CVE-2022-26024 - Exploiting Improper Access Control in Intel® NUC HDMI Firmware Update Tool

CVE-2022-26024 is a security vulnerability discovered in the Intel® NUC HDMI Firmware Update Tool affecting these specific NUC models: NUC7i3DN, NUC7i5DN, and NUC7i7DN. If you run any firmware before version 1.78.2..7, your device may be at risk. This flaw allows any authenticated local user to potentially gain elevated privileges—essentially letting a normal user act as an admin, which is a big security concern.

The Vulnerability Explained

At its core, the problem is improper access control. The updater tool does not properly restrict which users can run certain sensitive operations. That means if you’re logged in as any user—not even necessarily as an admin—you can take actions that normally require system-level permission.  

This happens because the updater installs and runs with broad permissions and doesn't properly check user rights before executing firmware updates, potentially letting a non-admin overwrite system firmware or inject malicious code.

Intel NUC7i7DN

Versions before 1.78.2..7 of the HDMI Firmware Update Tool are affected.

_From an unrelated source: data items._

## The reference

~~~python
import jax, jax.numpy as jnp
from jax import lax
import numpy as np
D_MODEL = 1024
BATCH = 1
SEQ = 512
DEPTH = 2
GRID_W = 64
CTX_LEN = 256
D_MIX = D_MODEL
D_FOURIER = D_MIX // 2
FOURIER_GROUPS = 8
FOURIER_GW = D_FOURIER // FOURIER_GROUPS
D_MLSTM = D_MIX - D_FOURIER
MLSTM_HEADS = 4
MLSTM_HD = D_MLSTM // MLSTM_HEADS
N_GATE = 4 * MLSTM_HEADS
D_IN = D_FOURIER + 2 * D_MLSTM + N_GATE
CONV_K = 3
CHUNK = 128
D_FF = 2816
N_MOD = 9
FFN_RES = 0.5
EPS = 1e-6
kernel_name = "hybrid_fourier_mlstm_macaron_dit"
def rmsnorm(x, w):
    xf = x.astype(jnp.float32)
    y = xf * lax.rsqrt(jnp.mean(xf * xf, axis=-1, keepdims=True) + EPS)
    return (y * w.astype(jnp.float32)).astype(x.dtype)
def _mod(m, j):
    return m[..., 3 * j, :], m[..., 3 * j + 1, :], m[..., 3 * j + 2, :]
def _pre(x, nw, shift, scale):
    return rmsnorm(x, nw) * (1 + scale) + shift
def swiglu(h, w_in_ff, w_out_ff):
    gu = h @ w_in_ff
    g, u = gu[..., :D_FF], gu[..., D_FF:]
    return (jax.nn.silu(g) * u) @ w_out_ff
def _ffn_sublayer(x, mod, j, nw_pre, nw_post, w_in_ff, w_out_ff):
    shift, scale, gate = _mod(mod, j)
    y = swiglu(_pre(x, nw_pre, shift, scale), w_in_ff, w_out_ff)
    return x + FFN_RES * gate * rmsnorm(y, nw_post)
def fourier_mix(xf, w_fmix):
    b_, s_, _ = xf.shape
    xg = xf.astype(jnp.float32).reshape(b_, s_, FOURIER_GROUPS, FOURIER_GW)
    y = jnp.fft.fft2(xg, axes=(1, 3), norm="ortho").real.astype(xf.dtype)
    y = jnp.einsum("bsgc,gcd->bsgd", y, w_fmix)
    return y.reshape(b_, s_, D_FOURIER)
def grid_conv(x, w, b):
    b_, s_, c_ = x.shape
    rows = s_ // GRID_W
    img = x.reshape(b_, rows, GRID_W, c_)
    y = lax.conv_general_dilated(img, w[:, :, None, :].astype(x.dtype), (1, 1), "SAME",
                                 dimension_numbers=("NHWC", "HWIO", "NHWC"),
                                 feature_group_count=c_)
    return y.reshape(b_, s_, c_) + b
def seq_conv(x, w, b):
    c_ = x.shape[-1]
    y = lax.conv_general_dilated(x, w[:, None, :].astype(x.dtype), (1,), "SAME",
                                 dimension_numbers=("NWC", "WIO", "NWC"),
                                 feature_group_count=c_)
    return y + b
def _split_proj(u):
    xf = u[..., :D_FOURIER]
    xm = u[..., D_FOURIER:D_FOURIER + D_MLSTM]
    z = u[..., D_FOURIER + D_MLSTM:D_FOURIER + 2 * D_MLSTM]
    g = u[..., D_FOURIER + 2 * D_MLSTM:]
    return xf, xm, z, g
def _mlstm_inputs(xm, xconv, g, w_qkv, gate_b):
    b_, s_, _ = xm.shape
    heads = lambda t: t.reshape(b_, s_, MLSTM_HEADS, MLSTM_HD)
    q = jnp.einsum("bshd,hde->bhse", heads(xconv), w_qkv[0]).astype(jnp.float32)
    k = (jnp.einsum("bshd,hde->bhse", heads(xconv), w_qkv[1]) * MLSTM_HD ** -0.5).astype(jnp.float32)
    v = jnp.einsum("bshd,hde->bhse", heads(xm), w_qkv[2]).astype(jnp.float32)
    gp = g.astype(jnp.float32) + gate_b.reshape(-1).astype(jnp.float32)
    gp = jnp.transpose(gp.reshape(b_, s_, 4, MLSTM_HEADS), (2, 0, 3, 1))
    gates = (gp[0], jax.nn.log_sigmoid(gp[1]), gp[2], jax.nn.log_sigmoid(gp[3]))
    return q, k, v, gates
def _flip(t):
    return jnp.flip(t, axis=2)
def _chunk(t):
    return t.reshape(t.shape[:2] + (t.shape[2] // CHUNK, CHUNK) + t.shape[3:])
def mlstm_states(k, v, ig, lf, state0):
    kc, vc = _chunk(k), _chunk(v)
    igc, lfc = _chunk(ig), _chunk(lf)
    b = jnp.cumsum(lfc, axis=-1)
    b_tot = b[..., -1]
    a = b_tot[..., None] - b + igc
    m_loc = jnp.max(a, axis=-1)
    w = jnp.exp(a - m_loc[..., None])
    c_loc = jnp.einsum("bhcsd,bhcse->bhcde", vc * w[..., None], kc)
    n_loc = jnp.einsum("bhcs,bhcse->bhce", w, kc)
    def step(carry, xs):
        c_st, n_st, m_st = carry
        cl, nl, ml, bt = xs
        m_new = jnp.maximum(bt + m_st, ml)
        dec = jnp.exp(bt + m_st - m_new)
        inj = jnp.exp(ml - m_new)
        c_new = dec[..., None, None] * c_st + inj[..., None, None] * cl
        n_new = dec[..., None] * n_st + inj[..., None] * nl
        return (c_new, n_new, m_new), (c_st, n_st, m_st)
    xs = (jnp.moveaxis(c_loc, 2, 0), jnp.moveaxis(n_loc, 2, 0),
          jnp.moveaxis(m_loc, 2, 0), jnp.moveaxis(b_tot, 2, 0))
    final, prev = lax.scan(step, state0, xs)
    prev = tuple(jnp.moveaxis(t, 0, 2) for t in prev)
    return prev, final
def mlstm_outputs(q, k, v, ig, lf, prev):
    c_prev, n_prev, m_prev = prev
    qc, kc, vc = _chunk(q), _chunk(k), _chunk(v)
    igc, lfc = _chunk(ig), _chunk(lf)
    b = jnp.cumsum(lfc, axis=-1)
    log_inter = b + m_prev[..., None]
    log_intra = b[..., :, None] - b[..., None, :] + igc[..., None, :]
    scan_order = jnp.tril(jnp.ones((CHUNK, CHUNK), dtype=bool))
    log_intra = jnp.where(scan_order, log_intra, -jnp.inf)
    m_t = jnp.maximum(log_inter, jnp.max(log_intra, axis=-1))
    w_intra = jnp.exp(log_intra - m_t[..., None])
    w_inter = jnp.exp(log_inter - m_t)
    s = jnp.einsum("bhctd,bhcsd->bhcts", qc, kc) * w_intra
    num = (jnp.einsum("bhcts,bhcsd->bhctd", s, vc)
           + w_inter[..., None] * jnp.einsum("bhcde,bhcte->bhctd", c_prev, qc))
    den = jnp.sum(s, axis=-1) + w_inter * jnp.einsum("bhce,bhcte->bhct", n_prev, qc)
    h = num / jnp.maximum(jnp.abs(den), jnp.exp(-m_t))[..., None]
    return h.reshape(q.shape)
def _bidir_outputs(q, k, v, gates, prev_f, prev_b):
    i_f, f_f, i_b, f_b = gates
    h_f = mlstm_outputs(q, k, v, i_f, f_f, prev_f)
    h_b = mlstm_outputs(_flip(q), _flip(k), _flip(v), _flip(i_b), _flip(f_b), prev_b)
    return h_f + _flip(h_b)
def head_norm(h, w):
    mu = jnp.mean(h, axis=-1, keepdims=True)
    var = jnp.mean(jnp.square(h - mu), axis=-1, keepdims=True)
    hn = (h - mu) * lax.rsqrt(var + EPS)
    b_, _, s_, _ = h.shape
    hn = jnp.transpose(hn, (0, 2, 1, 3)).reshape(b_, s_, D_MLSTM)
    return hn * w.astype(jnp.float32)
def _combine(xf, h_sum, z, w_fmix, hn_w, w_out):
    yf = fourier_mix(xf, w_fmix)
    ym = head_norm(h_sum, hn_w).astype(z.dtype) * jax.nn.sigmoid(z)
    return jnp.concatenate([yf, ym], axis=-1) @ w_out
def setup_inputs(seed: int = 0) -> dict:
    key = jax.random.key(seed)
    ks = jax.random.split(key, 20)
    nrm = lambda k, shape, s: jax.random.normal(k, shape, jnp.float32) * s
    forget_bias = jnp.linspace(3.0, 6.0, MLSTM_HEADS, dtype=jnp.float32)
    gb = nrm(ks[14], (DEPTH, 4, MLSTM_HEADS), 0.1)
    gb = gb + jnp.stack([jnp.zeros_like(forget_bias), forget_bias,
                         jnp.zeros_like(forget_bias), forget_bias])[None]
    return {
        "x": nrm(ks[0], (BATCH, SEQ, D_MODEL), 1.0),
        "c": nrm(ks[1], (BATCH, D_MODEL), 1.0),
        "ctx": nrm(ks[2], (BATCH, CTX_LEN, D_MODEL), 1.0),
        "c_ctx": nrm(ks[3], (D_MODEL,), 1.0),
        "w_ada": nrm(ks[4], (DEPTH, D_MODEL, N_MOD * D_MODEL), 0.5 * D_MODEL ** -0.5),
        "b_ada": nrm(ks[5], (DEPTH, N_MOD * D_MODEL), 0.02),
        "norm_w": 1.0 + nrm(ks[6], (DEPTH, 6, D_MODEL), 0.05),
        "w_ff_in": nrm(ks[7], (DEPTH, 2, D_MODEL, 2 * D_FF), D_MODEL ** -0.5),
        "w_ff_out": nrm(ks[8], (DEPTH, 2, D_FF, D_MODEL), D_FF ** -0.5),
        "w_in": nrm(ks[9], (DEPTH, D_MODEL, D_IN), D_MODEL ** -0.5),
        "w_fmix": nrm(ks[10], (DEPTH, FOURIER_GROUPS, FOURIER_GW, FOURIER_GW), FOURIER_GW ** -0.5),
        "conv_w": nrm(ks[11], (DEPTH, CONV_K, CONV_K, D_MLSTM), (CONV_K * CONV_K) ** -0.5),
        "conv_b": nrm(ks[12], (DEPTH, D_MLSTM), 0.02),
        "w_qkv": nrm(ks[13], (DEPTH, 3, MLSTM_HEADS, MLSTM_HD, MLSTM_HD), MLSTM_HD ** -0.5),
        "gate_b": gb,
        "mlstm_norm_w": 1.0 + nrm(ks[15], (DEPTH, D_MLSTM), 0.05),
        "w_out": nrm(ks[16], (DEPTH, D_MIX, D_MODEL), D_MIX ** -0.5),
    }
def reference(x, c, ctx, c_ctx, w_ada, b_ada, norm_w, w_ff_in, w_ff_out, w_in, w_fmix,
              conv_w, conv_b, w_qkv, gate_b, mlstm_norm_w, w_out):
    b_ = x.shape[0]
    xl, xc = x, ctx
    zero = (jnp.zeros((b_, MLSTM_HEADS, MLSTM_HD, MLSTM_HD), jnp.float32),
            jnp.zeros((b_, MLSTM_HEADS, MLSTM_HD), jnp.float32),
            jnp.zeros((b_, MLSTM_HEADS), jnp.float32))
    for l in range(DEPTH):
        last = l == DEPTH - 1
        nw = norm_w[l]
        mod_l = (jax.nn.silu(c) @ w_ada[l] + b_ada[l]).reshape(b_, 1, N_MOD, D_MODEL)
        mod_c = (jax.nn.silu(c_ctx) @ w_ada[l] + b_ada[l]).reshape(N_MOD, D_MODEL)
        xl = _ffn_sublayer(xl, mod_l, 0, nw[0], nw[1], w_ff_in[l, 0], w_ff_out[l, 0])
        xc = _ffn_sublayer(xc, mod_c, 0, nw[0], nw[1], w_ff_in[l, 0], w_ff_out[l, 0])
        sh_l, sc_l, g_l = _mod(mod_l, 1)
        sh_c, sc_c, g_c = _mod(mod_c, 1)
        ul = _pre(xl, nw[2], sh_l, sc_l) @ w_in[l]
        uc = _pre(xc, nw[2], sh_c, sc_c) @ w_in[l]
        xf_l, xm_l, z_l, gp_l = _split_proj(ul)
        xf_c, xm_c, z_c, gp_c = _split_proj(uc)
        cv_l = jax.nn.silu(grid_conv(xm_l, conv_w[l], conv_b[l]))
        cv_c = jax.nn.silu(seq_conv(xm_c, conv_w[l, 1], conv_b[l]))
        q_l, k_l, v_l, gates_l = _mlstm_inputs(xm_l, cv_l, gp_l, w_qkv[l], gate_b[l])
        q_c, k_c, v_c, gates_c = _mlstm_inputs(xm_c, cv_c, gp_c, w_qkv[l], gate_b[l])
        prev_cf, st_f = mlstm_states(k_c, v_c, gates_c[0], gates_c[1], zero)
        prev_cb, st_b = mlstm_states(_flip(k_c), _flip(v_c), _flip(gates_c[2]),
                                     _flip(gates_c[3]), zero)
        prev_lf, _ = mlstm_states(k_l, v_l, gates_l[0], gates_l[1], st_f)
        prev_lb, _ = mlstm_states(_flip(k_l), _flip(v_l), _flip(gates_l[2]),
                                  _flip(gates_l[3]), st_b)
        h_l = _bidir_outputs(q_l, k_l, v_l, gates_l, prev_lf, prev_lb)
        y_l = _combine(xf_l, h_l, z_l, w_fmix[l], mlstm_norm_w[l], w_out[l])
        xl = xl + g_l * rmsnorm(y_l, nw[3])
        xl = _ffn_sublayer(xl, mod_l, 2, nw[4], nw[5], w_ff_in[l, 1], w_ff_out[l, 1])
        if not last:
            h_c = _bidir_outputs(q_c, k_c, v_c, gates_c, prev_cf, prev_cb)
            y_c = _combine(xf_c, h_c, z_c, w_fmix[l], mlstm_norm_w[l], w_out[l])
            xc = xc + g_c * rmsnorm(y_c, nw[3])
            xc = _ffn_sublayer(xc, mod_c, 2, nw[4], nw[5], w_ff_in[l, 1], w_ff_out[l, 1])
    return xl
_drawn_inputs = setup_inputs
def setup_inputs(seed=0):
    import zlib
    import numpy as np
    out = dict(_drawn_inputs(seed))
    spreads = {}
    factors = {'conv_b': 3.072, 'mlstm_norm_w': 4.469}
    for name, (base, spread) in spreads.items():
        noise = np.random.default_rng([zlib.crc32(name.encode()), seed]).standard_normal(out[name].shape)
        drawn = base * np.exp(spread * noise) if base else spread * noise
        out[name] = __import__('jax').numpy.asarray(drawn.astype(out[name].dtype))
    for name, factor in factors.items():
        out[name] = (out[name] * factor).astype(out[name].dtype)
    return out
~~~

Run the vulnerable tool: The attacker launches the HDMI Firmware Update Tool.

3. Privilege escalation: Because of faulty access control, they can abuse the updater’s process (which runs as an admin) to perform privileged actions:

Replace firmware binaries

- Gain code execution with SYSTEM (Windows) or root (Linux/macOS) privileges

---

Simple Exploit Example

Below is a basic Windows proof of concept in PowerShell showing how an unprivileged user might replace a system file by abusing the tool (for educational purposes only):

# Warning: Do not execute on a production machine; this is for educational context!
# Assume 'HDMIFirmwareUpdateTool.exe' has improper permissions and runs as SYSTEM

$target = "C:\Windows\System32\importantfile.dll"
$malicious = "C:\Users\attacker\malicious.dll"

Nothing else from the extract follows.